DeZwaan DC, Toogun OA, Echtenkamp FJ, Freeman BC - Nat. Struct. Mol. Biol. (2009)

Bottom Line: We have established an in vitro yeast telomere system in which Stn1-Ten1-unextendable or telomerase-extendable states can be observed.Both assemblies are Cdc13 dependent, as the Cdc13 C-terminal region supports Stn1-Ten1 interactions and the N-terminal region contains a telomerase-activation function.Notably, the yeast Hsp90 chaperone Hsp82 mediates the switch between the telomere capping and extending structures by modulating the DNA binding activity of Cdc13.

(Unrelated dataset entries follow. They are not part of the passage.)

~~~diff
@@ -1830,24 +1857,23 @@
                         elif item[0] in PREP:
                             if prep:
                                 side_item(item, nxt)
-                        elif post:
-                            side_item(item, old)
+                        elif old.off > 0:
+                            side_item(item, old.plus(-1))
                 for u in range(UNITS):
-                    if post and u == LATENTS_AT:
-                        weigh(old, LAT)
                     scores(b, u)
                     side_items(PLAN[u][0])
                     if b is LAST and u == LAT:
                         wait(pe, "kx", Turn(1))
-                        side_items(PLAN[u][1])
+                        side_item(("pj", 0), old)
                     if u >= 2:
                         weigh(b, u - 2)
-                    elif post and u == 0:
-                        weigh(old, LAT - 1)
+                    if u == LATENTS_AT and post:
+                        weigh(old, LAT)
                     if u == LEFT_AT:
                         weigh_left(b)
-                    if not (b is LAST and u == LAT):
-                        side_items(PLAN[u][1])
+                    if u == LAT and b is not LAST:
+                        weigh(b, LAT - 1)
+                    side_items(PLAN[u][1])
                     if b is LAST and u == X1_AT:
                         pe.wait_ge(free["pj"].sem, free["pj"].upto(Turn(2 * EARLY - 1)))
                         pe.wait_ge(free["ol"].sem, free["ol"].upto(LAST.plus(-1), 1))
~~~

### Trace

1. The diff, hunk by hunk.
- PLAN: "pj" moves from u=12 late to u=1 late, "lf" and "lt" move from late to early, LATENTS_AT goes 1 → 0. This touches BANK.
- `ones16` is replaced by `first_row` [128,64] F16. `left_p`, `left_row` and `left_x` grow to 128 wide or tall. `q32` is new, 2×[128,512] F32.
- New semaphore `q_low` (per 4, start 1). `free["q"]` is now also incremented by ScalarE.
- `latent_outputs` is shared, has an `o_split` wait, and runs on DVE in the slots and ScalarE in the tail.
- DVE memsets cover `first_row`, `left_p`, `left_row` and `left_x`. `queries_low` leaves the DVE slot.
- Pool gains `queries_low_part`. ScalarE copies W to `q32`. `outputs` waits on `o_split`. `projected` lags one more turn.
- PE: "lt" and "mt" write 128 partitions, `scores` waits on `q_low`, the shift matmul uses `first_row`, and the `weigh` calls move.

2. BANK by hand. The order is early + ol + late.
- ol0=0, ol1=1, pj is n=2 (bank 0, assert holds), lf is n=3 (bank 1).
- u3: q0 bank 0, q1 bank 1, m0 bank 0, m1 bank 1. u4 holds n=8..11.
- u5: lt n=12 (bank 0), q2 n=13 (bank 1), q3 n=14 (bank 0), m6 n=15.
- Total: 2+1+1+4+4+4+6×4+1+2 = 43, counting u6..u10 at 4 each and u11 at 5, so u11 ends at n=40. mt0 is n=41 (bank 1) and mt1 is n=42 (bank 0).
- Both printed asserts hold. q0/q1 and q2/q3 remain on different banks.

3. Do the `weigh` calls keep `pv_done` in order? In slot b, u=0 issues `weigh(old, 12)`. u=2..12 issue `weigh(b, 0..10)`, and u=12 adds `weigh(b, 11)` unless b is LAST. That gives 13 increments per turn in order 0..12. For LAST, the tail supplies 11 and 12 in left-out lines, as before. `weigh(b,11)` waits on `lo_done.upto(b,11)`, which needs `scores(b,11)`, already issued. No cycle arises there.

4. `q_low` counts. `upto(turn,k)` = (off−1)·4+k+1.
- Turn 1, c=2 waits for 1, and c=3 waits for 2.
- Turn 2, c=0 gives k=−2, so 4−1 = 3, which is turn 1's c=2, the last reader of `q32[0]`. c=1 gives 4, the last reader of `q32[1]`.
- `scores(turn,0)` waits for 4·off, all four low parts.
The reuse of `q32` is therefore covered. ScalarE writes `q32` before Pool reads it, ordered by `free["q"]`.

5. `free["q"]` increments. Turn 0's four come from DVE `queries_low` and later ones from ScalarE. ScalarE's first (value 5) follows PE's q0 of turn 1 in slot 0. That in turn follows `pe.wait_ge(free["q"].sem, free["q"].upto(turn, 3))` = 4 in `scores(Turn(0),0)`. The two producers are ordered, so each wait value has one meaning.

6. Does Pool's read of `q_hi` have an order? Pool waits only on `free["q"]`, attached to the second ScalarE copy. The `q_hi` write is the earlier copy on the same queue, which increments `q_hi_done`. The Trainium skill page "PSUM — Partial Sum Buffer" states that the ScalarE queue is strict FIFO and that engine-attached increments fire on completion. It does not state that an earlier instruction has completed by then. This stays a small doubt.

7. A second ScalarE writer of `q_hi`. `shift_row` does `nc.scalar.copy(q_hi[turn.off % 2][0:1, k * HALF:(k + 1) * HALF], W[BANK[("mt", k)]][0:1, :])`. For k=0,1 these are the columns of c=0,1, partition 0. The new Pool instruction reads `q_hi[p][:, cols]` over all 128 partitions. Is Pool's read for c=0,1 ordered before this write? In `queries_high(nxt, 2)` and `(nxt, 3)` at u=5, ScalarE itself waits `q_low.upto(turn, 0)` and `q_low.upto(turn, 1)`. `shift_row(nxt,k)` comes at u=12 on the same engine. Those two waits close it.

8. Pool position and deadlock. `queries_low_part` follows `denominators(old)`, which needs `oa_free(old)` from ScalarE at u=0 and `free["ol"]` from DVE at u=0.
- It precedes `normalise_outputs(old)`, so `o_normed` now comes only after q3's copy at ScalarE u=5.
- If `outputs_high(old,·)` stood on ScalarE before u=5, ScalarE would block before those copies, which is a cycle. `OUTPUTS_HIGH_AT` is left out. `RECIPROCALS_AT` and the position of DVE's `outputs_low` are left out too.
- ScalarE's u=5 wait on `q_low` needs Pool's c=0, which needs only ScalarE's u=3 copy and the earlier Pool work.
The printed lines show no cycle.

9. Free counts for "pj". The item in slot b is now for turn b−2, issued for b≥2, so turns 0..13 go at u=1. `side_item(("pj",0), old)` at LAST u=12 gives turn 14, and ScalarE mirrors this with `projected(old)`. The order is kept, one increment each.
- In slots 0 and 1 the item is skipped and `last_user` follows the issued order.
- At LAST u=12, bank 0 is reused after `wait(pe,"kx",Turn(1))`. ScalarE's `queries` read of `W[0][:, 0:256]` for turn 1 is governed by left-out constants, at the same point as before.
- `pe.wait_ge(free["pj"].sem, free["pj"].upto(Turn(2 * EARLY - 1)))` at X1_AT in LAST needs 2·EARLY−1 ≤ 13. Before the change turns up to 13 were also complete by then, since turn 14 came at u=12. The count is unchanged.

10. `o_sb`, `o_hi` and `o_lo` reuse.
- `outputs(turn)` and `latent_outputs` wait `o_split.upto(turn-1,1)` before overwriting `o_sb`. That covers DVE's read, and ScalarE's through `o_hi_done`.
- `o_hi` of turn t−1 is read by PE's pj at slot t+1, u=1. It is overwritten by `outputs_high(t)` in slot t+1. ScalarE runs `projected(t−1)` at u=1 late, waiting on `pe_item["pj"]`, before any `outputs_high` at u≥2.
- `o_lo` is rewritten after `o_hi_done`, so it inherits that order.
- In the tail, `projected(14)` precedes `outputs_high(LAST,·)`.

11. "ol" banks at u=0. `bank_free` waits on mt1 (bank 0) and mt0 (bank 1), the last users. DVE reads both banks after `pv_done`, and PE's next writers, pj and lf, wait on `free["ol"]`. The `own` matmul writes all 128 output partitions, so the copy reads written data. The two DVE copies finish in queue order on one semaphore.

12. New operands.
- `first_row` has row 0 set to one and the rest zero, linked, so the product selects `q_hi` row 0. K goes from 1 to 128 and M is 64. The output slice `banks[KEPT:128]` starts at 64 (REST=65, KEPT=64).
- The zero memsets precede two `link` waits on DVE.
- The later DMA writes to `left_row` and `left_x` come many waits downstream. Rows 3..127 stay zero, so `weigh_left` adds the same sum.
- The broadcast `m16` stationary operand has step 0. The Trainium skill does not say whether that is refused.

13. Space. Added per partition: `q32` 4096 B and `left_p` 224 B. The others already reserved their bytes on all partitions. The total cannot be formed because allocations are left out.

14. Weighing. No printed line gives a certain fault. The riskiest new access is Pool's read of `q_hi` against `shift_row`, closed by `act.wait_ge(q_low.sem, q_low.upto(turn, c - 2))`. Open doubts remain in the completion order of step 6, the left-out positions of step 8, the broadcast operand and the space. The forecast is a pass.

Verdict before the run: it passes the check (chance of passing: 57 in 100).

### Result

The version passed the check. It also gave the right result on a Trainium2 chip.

View Article: PubMed Central - PubMed

Affiliation: Department of Cell and Developmental Biology, University of Illinois, Urbana-Champaign, Urbana, Illinois, USA.

ABSTRACT
Distinct protein assemblies are nucleated at telomeric DNA to both guard the ends from damage and lengthen the DNA after replication. In yeast, Cdc13 recruits either Stn1-Ten1 to form a protective cap or the telomerase holoenzyme to extend the DNA. We have established an in vitro yeast telomere system in which Stn1-Ten1-unextendable or telomerase-extendable states can be observed. Both assemblies are Cdc13 dependent, as the Cdc13 C-terminal region supports Stn1-Ten1 interactions and the N-terminal region contains a telomerase-activation function. Notably, the yeast Hsp90 chaperone Hsp82 mediates the switch between the telomere capping and extending structures by modulating the DNA binding activity of Cdc13. Taken together, our data show that the Hsp82 chaperone facilitates telomere DNA maintenance by promoting transitions between two operative complexes and by reducing the potential for binding events that would otherwise block the assembly of downstream structures.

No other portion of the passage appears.